Digiday Research: Half of agency staffers don’t feel secure about their jobs

second wave

This research is based on unique data collected from our proprietary audience of publisher, agency, brand and tech insiders. It’s available to Digiday+ members. More from the series →

About 40% of agency employees are currently looking for a new job, according to a new survey about work and culture by Digiday. 

That’s lower than the 48% of agency employees who were looking for a new job back in November, indicating a slight dampening of mobility thanks to the coronavirus pandemic and the ensuing economic downturn.

About 50% said this month that they felt their job was secure, compared with the 61% who felt secure in their jobs back in November.  

Over half — 55% — said they were worried about the financial health of their companies, compared with 35% who were worried about that in November. 

Layoffs and furloughs

It’s been a rough few months for the industry in general. Inside agencies, 32% of surveyed respondents said they’d taken a pay cut, while 35% said others had done do. About 26% — a quarter — said people at their companies had been furloughed, while over a third said others at their companies had been laid off.
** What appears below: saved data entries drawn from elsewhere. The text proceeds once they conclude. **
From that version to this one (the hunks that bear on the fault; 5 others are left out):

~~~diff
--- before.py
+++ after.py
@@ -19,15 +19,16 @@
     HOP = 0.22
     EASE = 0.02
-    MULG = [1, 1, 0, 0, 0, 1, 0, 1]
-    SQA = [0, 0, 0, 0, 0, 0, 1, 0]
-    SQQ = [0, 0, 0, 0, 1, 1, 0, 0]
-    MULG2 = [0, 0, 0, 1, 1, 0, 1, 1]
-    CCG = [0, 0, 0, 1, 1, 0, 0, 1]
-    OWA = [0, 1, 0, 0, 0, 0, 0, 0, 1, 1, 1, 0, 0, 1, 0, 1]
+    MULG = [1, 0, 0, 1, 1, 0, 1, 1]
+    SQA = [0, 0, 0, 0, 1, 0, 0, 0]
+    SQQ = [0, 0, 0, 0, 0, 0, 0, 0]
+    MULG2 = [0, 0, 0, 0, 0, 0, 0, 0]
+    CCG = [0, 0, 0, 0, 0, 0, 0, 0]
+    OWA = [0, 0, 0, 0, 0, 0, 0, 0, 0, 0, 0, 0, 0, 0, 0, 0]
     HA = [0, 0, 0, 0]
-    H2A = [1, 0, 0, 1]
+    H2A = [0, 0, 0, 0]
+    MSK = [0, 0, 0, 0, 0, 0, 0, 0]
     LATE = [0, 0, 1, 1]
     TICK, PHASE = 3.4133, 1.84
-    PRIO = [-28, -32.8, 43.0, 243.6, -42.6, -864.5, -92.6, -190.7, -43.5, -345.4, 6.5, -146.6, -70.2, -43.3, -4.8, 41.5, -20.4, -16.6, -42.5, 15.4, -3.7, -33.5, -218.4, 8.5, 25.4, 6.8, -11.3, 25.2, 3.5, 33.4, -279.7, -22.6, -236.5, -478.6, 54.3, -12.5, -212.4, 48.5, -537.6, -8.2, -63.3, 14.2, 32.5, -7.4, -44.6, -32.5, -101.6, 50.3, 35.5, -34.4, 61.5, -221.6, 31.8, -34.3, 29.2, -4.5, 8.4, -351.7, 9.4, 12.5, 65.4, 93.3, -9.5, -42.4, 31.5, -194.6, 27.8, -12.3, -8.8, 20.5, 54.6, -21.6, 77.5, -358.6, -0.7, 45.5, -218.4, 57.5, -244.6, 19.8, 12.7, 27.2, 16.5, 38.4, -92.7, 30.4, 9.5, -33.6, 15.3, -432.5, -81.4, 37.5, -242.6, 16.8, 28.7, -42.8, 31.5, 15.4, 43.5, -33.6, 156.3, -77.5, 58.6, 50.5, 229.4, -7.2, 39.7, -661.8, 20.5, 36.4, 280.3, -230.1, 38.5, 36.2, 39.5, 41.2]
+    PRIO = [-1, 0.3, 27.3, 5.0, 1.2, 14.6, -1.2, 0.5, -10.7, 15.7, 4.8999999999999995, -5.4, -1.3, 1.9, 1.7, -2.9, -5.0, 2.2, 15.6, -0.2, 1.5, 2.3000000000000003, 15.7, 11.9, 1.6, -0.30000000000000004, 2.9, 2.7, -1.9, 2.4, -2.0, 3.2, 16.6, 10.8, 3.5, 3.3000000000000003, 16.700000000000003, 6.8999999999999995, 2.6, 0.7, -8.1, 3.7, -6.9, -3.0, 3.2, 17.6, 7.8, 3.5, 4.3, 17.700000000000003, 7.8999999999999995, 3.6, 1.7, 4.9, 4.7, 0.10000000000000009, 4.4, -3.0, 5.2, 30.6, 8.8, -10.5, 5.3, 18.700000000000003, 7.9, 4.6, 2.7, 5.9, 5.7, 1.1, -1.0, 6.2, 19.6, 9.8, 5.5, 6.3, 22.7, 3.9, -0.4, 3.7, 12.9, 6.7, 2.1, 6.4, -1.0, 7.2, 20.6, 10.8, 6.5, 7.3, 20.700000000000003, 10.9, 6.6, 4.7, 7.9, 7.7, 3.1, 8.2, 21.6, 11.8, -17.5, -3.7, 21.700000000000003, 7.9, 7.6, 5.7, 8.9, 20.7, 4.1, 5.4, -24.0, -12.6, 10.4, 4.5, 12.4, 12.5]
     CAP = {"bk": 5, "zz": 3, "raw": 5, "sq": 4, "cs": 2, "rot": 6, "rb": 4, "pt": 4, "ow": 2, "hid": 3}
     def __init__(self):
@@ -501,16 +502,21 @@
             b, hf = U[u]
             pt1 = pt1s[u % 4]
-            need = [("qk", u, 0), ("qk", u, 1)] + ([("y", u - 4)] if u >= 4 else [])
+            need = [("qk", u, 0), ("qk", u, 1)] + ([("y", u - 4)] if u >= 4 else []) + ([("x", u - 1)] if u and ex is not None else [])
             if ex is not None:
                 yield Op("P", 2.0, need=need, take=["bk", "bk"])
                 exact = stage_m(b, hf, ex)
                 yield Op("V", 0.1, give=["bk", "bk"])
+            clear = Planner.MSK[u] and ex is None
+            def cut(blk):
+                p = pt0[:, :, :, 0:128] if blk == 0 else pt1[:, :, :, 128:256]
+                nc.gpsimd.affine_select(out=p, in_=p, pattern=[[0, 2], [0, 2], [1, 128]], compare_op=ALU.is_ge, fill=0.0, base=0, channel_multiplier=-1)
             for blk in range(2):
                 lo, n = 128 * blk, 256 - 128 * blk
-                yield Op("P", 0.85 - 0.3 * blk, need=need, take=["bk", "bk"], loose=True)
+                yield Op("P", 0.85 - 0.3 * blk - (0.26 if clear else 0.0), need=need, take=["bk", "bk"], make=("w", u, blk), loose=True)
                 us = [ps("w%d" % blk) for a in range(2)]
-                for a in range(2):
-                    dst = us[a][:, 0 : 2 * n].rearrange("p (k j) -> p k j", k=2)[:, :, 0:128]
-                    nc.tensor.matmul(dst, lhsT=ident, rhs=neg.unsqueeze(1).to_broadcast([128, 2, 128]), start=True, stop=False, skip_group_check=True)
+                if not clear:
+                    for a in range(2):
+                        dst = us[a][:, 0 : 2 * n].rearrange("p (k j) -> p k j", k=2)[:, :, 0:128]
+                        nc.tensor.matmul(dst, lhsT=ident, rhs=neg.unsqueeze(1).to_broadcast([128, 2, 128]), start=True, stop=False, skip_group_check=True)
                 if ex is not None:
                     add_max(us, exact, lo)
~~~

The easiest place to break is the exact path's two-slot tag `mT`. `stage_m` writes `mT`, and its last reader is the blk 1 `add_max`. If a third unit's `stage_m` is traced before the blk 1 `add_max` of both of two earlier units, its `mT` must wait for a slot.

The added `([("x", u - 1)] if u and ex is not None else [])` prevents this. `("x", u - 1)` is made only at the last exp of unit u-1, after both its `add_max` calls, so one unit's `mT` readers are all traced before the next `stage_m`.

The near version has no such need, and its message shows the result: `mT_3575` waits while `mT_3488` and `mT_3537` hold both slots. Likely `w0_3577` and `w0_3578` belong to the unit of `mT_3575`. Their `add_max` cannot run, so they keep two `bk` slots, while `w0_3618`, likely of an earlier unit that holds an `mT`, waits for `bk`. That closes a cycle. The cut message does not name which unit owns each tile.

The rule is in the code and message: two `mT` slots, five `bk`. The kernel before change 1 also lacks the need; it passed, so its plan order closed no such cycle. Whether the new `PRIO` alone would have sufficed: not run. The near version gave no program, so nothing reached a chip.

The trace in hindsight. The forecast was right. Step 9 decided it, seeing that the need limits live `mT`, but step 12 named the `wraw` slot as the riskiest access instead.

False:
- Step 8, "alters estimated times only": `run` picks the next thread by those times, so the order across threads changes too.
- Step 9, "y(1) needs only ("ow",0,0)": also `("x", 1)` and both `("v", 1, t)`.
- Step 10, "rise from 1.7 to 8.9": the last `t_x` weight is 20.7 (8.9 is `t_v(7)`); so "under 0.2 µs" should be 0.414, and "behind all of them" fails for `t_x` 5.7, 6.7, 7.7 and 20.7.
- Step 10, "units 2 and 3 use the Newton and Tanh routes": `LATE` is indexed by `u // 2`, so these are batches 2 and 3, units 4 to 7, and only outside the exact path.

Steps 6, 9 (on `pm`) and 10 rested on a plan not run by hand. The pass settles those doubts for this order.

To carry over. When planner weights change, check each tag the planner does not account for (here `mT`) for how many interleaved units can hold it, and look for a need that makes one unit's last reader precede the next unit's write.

Many brands have postponed projects, cut spending, or, in an effort to conserve cash, are paying agencies late. For many agencies, especially those in experiential spaces, for example, there is simply not a lot of work. And as talent remains the biggest cost for most agencies, levers are usually far and few between — which makes for an uncertain job market for many.

Mental health

About 36% are worried about their mental health at work, slightly more than the 34% who had the same issue back in November. 

Overwork and blurred lines are a problem for many with the current work-from-home set ups. 

Inside agencies, people are feeling like they’re working longer hours and attending more meetings. For agency workers, 37% said they feel video meetings get in the way of their productivity, while 51% said they’re “sick” of video meetings.